* WHAT NEEDS TO BE DONE
Among the lines below, copy exactly those from the one with "- The load of" through the one with "took 3476.26 us.", counting both ends.
[INPUT — start]
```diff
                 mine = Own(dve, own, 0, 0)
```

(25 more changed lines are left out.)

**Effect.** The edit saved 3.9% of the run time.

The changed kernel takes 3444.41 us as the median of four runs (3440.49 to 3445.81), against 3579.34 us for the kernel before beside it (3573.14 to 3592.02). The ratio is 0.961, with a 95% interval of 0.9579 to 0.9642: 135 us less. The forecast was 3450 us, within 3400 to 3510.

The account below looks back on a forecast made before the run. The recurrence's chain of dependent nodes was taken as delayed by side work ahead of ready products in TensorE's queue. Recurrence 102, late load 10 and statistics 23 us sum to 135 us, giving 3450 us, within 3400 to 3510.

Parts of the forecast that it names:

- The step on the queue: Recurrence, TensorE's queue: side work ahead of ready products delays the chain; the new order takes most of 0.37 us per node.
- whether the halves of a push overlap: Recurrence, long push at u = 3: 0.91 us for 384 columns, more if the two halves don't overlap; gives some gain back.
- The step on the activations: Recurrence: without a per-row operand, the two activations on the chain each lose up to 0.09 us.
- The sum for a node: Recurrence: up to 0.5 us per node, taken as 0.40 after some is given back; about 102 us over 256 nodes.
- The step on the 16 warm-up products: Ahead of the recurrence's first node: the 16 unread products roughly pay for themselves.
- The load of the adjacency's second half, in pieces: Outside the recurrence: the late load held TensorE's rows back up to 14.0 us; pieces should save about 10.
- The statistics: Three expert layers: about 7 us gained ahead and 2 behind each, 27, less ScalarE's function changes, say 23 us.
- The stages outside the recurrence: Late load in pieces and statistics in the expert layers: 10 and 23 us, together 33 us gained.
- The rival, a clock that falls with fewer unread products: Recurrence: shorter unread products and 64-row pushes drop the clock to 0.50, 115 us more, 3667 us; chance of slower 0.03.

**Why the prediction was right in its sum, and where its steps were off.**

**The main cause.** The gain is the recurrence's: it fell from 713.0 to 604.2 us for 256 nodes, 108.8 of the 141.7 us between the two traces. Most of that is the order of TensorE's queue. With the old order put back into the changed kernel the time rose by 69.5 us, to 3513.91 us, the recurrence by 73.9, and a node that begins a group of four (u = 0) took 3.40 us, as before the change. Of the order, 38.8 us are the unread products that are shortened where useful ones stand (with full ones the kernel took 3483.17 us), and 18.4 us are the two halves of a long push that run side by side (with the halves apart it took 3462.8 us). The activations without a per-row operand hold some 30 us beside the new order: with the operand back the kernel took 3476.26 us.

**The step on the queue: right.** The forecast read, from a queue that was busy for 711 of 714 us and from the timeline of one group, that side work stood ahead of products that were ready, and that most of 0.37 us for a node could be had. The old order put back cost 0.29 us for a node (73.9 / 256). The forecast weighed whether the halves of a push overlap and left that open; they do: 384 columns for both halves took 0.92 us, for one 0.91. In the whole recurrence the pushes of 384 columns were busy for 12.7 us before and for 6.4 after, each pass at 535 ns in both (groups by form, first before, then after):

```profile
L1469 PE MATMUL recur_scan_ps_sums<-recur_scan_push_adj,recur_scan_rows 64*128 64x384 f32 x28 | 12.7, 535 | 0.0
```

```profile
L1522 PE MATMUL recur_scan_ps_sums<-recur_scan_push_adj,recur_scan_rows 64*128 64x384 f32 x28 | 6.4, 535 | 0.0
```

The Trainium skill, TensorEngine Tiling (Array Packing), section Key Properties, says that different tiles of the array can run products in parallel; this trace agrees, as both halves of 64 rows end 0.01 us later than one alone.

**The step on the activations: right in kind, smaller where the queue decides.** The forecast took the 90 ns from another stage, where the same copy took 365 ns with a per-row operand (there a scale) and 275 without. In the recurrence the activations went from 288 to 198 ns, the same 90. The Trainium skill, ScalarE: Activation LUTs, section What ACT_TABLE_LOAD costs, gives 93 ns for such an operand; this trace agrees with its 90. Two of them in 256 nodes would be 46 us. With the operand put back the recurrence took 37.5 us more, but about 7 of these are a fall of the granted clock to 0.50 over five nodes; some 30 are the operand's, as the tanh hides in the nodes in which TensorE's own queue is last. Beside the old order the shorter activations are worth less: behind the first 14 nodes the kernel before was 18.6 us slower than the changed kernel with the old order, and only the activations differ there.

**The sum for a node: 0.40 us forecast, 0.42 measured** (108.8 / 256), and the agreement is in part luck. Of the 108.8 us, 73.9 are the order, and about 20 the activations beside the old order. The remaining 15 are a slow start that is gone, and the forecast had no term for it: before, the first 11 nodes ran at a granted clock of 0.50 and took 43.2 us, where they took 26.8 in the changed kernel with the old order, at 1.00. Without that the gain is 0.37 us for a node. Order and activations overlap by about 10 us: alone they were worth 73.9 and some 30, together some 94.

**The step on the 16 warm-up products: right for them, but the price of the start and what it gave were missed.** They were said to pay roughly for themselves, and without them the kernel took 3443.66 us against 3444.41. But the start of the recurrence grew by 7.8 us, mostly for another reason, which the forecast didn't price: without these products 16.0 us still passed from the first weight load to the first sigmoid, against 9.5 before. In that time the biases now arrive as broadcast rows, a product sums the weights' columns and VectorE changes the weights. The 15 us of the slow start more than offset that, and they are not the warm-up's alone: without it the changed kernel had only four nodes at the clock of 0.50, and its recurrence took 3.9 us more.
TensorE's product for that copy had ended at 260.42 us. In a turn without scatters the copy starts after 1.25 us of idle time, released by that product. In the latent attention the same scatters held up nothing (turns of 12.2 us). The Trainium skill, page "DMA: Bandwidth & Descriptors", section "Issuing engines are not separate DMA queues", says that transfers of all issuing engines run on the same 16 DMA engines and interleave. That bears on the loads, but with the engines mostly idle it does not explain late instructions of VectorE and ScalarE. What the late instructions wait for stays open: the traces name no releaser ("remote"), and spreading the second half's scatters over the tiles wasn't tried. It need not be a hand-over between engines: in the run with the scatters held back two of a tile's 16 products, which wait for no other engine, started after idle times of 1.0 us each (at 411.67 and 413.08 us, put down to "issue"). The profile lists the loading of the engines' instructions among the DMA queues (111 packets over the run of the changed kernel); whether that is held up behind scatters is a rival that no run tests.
[INPUT — finish]
* EXERCISE RESULT
- The load of the adjacency's second half, in pieces: Outside the recurrence: the late load held TensorE's rows back up to 14.0 us; pieces should save about 10.
- The statistics: Three expert layers: about 7 us gained ahead and 2 behind each, 27, less ScalarE's function changes, say 23 us.
- The stages outside the recurrence: Late load in pieces and statistics in the expert layers: 10 and 23 us, together 33 us gained.
- The rival, a clock that falls with fewer unread products: Recurrence: shorter unread products and 64-row pushes drop the clock to 0.50, 115 us more, 3667 us; chance of slower 0.03.

**Why the prediction was right in its sum, and where its steps were off.**

**The main cause.** The gain is the recurrence's: it fell from 713.0 to 604.2 us for 256 nodes, 108.8 of the 141.7 us between the two traces. Most of that is the order of TensorE's queue. With the old order put back into the changed kernel the time rose by 69.5 us, to 3513.91 us, the recurrence by 73.9, and a node that begins a group of four (u = 0) took 3.40 us, as before the change. Of the order, 38.8 us are the unread products that are shortened where useful ones stand (with full ones the kernel took 3483.17 us), and 18.4 us are the two halves of a long push that run side by side (with the halves apart it took 3462.8 us). The activations without a per-row operand hold some 30 us beside the new order: with the operand back the kernel took 3476.26 us.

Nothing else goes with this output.